The object of the auditing exercise is to arrive at a final MS-DRG that has a similar actual LOS and GMLOS. The MS-DRG system was built on historical data that dictates how the GMLOS are assigned. What the RAC data-mining software is doing is simply comparing GMLOS with actual LOS in the common working file to select cases for complex review that may have been over-coded.

 

Keep in mind that during the demonstration project, the three RACs had a 33 percent "hit" rate. This means that for every 100 cases selected for complex review (using the techniques described above), 33 cases (initially) were denied for over-coding, causing facilities to have to enter the appeal process.
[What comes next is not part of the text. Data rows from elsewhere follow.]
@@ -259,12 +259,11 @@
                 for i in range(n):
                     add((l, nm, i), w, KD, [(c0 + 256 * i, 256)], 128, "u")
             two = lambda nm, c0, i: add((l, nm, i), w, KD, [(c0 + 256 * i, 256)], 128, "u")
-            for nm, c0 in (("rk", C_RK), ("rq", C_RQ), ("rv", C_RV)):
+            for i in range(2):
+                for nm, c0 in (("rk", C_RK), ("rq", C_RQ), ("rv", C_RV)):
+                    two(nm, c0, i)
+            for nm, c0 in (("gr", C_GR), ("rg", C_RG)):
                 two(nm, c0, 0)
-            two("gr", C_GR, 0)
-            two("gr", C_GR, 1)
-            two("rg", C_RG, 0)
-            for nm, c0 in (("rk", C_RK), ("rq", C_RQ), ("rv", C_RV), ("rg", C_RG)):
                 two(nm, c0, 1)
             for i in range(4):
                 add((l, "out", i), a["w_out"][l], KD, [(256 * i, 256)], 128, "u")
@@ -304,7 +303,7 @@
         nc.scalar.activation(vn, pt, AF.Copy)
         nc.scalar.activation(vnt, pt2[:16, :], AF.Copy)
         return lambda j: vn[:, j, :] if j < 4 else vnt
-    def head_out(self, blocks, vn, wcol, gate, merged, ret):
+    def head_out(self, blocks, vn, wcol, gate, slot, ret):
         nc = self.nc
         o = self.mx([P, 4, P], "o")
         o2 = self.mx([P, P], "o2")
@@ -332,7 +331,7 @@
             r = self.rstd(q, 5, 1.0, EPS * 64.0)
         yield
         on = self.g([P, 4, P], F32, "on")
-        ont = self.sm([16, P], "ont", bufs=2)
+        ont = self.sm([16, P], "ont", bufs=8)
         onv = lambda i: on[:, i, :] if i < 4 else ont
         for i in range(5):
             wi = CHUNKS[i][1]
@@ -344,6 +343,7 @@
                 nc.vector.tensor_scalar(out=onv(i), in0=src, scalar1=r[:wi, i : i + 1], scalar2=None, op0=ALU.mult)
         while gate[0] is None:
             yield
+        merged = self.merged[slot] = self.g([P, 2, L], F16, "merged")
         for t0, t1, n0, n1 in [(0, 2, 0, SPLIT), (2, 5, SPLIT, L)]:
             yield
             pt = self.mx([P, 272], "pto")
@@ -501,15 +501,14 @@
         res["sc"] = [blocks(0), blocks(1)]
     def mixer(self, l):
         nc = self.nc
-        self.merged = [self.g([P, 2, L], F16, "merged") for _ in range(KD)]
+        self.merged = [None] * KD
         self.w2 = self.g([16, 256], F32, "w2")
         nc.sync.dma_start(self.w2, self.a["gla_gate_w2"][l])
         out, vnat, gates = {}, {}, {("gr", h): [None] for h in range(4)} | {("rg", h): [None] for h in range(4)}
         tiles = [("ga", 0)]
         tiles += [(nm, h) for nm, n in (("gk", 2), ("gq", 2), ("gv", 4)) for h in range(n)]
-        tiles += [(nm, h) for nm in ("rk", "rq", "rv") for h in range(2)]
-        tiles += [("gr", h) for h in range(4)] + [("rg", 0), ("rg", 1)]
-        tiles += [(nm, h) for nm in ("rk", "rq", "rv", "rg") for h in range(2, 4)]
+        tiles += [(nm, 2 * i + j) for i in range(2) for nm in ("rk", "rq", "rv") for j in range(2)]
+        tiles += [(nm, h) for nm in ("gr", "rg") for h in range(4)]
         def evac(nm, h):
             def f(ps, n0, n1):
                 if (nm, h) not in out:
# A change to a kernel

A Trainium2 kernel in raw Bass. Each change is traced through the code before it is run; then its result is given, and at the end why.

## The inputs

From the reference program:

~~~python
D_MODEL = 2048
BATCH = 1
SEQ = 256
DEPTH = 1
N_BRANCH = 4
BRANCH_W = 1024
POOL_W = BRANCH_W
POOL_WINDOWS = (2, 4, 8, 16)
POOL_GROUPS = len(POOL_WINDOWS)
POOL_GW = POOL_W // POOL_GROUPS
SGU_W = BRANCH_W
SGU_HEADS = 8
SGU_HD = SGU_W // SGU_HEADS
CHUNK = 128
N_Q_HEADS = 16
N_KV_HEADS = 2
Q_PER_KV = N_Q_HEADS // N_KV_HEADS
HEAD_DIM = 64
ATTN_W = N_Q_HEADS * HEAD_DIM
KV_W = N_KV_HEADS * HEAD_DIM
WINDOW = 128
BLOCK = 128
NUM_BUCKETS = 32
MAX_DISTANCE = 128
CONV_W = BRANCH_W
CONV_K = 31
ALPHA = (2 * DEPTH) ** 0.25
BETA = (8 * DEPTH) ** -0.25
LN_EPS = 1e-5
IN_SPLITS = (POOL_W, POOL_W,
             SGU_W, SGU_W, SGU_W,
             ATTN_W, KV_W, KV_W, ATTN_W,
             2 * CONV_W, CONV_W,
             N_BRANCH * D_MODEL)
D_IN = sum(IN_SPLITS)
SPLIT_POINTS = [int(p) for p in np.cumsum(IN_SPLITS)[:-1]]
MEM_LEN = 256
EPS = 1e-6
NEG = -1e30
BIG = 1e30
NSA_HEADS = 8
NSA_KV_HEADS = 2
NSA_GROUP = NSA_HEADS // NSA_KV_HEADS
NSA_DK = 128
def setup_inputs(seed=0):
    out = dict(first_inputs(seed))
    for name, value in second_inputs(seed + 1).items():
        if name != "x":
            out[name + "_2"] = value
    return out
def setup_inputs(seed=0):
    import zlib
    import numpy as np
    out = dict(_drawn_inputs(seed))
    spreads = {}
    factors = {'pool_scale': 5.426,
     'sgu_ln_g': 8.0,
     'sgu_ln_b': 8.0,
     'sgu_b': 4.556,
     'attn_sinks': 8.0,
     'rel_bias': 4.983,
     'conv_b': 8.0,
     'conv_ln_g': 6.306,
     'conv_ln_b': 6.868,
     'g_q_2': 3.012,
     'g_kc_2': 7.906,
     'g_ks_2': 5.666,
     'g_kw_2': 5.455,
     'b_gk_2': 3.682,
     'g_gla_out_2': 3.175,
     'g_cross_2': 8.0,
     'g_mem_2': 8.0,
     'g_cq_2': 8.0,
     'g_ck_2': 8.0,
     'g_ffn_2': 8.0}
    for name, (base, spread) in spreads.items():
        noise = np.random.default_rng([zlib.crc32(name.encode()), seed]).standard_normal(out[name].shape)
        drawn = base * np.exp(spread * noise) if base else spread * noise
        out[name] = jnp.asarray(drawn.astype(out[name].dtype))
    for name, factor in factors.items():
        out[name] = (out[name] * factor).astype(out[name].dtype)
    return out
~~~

That is a lot of paper and a lot of paperwork.

 

Conversely, though, for your own facility's financial well-being, you must be reimbursed at the highest weighted MS-DRG possible based on the documentation in the chart and supporting resources utilized, so always triple-check the cases that appear to be under-coded.

 

Remember, no one from CMS is going to come knocking on your door with a Publisher's Clearinghouse-sized refund check just because you under-billed - despite what the RAC scope of services implies!

 

About the Author

 

Janelle I. Wissler, RHIA, CCS, CMT, CCDS, is a Manager of Client Audits Precyse Solutions. Janelle was previously the Data Quality Manager for a 1,400-bed hospital system in Florida during the RAC demonstration project and has over 25 years in the HIM profession.